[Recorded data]
****************

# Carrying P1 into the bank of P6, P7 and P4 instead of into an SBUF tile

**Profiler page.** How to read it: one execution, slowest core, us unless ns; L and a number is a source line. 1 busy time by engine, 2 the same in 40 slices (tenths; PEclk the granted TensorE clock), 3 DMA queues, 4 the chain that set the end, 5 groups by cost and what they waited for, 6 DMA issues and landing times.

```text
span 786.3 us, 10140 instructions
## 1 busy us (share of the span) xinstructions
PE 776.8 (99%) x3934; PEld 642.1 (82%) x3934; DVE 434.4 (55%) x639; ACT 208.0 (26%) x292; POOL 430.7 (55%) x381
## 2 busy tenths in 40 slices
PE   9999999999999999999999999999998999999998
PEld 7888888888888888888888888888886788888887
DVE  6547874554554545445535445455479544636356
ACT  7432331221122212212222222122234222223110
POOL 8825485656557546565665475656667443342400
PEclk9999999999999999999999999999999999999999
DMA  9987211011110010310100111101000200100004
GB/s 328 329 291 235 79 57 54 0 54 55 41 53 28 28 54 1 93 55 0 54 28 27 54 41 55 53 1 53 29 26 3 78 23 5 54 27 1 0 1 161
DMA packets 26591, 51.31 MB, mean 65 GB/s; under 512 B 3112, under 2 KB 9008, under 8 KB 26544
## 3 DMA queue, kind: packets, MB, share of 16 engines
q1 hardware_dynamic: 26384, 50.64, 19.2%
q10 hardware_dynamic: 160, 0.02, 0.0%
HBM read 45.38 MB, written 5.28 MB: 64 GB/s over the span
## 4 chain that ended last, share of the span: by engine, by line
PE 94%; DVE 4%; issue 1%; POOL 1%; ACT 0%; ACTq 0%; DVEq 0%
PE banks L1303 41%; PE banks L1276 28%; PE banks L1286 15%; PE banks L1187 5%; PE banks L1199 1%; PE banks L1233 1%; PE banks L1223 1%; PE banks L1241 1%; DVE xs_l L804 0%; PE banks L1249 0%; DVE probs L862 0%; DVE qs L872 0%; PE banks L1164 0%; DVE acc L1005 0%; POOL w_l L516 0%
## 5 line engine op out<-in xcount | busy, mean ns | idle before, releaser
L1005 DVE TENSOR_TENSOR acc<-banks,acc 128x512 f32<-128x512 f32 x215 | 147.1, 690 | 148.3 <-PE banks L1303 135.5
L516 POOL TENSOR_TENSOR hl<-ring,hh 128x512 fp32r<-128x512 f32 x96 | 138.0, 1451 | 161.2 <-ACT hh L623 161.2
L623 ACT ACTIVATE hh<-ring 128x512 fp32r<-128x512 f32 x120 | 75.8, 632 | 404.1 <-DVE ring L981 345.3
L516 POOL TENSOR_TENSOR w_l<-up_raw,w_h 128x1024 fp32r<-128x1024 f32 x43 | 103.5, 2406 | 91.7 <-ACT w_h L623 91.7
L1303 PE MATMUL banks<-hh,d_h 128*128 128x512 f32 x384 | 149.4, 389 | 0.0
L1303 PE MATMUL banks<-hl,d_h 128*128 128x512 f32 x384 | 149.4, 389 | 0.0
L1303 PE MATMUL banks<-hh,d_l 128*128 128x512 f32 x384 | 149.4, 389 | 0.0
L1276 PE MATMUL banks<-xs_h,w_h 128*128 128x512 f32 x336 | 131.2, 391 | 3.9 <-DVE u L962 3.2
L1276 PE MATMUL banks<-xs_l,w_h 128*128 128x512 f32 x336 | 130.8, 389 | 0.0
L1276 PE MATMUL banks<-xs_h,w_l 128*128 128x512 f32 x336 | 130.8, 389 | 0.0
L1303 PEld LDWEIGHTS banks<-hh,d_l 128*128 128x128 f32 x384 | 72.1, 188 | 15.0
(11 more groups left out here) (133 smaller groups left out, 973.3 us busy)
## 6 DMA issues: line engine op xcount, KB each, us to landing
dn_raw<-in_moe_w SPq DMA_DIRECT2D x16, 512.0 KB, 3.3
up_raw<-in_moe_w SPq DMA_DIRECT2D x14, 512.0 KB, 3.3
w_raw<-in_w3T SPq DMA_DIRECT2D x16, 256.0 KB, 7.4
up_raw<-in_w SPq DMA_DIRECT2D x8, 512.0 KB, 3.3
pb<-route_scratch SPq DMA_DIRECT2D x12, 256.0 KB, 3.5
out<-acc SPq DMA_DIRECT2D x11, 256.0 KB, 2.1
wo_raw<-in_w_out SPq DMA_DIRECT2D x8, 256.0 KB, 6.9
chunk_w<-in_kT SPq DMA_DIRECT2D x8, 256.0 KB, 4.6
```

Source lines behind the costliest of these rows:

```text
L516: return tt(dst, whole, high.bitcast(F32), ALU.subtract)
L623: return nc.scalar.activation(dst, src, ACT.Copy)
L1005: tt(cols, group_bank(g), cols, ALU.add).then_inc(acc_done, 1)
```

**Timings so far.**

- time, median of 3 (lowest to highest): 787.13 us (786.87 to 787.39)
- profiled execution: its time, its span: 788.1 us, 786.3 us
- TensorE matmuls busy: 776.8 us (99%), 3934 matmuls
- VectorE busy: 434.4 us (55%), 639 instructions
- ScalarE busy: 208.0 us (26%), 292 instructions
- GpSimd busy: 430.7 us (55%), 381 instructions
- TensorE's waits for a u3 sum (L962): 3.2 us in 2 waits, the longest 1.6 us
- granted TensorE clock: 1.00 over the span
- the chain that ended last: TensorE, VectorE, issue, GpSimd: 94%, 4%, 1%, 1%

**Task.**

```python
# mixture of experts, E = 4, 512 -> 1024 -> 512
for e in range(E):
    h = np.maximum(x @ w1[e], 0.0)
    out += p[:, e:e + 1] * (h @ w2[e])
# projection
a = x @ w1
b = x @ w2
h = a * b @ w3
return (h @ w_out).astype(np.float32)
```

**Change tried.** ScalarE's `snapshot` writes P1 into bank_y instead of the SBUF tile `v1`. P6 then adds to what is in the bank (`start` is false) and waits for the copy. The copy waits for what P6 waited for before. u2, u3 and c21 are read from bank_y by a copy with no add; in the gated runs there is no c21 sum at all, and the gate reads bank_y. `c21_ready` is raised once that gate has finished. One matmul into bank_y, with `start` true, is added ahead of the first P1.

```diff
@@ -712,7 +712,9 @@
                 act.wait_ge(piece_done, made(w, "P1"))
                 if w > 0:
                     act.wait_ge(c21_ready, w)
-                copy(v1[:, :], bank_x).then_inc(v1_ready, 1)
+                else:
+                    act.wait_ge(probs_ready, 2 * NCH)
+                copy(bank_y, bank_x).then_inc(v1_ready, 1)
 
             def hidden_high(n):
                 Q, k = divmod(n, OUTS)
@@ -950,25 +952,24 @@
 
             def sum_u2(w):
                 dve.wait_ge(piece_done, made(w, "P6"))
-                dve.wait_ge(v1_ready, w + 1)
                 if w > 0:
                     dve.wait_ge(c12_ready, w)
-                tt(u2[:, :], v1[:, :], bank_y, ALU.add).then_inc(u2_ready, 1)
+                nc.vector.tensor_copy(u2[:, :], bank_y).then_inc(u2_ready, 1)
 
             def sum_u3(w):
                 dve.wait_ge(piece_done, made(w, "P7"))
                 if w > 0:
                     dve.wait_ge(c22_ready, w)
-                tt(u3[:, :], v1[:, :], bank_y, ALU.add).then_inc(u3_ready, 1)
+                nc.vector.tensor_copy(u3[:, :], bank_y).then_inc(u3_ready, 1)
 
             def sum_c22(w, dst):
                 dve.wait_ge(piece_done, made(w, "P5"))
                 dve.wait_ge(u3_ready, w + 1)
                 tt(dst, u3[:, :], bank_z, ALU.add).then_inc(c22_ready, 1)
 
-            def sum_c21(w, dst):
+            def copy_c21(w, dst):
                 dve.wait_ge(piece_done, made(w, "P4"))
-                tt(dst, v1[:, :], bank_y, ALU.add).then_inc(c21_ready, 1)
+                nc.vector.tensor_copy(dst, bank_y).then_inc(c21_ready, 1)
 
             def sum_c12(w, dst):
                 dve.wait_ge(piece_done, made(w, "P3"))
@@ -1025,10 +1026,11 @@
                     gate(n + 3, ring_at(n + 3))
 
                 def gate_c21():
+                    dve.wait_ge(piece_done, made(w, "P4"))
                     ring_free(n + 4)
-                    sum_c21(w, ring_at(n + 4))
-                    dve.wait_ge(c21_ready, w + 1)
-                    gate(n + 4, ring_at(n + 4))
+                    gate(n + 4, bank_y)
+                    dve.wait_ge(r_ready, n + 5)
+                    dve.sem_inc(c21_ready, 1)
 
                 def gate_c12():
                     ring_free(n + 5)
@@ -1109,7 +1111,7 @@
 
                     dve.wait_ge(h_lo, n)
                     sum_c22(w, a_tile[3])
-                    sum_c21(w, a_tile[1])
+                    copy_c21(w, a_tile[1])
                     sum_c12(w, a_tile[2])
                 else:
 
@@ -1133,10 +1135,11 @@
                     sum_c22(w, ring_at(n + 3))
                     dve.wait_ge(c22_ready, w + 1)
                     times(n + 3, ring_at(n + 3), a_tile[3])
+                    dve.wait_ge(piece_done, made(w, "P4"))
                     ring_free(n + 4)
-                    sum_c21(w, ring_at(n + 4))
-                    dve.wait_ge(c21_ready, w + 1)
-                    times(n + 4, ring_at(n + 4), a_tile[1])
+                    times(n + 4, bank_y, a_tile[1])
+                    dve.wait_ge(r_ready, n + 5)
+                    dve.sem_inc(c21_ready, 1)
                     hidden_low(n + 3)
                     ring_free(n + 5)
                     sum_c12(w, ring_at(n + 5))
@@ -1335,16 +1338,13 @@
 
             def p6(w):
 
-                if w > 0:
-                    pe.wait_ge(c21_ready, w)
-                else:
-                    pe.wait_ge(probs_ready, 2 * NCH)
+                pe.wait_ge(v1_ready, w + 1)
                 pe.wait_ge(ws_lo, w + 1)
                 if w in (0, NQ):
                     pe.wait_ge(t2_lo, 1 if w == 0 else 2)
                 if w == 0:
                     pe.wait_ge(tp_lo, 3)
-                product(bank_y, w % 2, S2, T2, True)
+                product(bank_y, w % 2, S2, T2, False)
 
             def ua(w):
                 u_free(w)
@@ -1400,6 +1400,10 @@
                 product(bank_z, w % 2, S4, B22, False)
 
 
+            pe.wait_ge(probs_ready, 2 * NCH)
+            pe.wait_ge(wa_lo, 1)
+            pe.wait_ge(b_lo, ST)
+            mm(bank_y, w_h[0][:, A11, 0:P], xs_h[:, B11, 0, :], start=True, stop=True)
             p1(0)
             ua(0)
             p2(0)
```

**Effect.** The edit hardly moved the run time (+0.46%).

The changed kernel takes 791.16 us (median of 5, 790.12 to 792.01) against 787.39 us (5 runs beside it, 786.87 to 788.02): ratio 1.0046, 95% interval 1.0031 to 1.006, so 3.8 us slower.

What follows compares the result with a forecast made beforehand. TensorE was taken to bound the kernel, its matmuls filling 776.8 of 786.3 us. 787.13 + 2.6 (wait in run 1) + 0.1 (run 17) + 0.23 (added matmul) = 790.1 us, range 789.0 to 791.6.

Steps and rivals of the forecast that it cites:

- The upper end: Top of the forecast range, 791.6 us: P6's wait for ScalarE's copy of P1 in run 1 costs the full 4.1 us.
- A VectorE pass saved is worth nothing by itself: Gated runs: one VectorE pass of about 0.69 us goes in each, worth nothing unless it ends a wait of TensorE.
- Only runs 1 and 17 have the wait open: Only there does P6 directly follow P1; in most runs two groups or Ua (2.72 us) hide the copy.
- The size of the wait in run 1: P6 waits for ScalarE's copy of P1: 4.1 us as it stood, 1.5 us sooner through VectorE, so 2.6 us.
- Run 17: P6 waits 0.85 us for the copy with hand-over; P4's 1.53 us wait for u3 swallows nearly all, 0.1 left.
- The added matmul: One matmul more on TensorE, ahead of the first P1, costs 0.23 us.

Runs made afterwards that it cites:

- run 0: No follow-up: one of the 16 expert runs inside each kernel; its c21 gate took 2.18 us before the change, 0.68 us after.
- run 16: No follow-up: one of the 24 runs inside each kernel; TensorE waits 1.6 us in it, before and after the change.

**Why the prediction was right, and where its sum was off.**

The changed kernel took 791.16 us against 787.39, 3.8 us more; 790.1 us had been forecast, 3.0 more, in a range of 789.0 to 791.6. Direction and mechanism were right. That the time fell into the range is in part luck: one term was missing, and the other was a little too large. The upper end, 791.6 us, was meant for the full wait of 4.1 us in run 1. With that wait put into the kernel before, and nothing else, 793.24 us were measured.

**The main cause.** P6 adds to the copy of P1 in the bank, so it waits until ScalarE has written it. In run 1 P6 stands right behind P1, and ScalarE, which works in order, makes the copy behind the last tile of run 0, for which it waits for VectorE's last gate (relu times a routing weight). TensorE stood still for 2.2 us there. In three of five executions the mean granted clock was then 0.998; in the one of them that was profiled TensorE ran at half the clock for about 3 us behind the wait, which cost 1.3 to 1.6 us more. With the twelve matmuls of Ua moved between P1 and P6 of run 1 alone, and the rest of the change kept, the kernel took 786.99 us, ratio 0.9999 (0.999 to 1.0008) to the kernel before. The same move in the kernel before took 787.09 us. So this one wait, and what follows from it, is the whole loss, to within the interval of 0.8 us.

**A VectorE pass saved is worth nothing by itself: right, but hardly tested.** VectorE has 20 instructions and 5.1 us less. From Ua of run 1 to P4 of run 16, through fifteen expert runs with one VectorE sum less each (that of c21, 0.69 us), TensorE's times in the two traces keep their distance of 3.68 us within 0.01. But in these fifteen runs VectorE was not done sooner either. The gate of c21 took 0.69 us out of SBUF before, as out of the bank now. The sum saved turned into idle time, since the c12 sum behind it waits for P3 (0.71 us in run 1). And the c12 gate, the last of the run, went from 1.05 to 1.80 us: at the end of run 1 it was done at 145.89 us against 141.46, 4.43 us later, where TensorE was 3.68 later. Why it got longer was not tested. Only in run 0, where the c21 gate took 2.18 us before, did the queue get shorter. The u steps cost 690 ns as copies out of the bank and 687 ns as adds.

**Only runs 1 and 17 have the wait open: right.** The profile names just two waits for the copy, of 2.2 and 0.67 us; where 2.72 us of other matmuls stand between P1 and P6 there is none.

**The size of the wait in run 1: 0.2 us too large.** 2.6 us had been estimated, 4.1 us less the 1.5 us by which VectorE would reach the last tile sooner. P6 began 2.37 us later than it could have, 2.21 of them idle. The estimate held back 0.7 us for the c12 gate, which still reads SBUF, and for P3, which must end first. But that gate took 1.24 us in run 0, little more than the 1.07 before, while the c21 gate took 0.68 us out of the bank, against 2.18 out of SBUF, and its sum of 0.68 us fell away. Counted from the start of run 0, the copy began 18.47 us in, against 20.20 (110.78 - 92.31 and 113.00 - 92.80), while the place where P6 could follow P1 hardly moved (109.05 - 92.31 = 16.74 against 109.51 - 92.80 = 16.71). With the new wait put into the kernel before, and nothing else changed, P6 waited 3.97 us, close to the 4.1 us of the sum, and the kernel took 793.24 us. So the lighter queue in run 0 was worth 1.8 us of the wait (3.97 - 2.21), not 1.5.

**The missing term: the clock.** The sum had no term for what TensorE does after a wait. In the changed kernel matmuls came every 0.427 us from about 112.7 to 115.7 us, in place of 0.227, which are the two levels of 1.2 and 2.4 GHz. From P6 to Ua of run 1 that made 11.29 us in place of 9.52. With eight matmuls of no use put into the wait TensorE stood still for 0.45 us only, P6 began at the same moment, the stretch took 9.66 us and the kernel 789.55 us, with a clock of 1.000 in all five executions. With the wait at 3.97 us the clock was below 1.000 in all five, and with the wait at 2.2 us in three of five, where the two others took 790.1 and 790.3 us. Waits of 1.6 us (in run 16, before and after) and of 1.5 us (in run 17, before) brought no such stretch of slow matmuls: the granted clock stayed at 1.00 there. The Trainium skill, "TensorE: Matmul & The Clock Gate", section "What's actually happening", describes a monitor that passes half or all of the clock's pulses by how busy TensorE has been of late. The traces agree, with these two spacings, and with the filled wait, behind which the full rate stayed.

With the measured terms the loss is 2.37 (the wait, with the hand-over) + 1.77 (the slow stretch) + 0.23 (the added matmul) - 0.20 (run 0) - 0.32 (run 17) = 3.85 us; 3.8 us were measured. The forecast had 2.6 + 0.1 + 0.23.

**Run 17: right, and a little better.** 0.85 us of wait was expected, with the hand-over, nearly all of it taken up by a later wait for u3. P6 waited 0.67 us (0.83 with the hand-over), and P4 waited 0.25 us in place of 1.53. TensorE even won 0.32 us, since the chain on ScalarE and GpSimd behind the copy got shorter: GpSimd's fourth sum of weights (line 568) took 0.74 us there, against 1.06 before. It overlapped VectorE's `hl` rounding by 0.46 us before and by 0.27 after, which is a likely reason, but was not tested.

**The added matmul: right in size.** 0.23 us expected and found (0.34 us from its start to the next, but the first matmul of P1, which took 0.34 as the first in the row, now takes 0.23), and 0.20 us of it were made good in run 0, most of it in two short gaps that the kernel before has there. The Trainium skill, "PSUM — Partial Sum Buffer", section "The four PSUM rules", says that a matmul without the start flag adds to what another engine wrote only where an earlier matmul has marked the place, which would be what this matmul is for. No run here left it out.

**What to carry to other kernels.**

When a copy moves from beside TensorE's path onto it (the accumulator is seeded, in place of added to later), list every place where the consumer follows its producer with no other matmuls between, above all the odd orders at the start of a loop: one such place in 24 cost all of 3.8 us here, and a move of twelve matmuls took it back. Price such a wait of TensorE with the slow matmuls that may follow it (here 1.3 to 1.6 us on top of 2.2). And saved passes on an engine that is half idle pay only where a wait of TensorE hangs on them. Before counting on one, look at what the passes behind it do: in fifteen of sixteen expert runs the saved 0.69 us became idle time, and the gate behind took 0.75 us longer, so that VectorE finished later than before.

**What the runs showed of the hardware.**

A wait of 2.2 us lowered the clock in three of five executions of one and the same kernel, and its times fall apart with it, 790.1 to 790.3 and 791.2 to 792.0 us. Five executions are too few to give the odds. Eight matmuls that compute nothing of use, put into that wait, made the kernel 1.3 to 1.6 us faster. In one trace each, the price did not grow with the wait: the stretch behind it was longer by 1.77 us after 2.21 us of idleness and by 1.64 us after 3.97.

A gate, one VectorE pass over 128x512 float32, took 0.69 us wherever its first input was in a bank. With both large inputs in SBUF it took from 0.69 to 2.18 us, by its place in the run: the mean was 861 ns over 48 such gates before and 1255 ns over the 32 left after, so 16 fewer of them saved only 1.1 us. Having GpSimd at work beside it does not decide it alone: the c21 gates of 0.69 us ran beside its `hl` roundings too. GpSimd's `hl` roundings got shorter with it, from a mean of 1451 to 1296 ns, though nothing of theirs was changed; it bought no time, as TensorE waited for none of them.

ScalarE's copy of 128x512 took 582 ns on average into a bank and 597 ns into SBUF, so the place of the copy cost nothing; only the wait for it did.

****************

In the records above, which lines hold the string "banks"? Copy each one.

PE banks L1303 41%; PE banks L1276 28%; PE banks L1286 15%; PE banks L1187 5%; PE banks L1199 1%; PE banks L1233 1%; PE banks L1223 1%; PE banks L1241 1%; DVE xs_l L804 0%; PE banks L1249 0%; DVE probs L862 0%; DVE qs L872 0%; PE banks L1164 0%; DVE acc L1005 0%; POOL w_l L516 0%
L1005 DVE TENSOR_TENSOR acc<-banks,acc 128x512 f32<-128x512 f32 x215 | 147.1, 690 | 148.3 <-PE banks L1303 135.5
L1303 PE MATMUL banks<-hh,d_h 128*128 128x512 f32 x384 | 149.4, 389 | 0.0
L1303 PE MATMUL banks<-hl,d_h 128*128 128x512 f32 x384 | 149.4, 389 | 0.0
L1303 PE MATMUL banks<-hh,d_l 128*128 128x512 f32 x384 | 149.4, 389 | 0.0
L1276 PE MATMUL banks<-xs_h,w_h 128*128 128x512 f32 x336 | 131.2, 391 | 3.9 <-DVE u L962 3.2
L1276 PE MATMUL banks<-xs_l,w_h 128*128 128x512 f32 x336 | 130.8, 389 | 0.0
L1276 PE MATMUL banks<-xs_h,w_l 128*128 128x512 f32 x336 | 130.8, 389 | 0.0
L1303 PEld LDWEIGHTS banks<-hh,d_l 128*128 128x128 f32 x384 | 72.1, 188 | 15.0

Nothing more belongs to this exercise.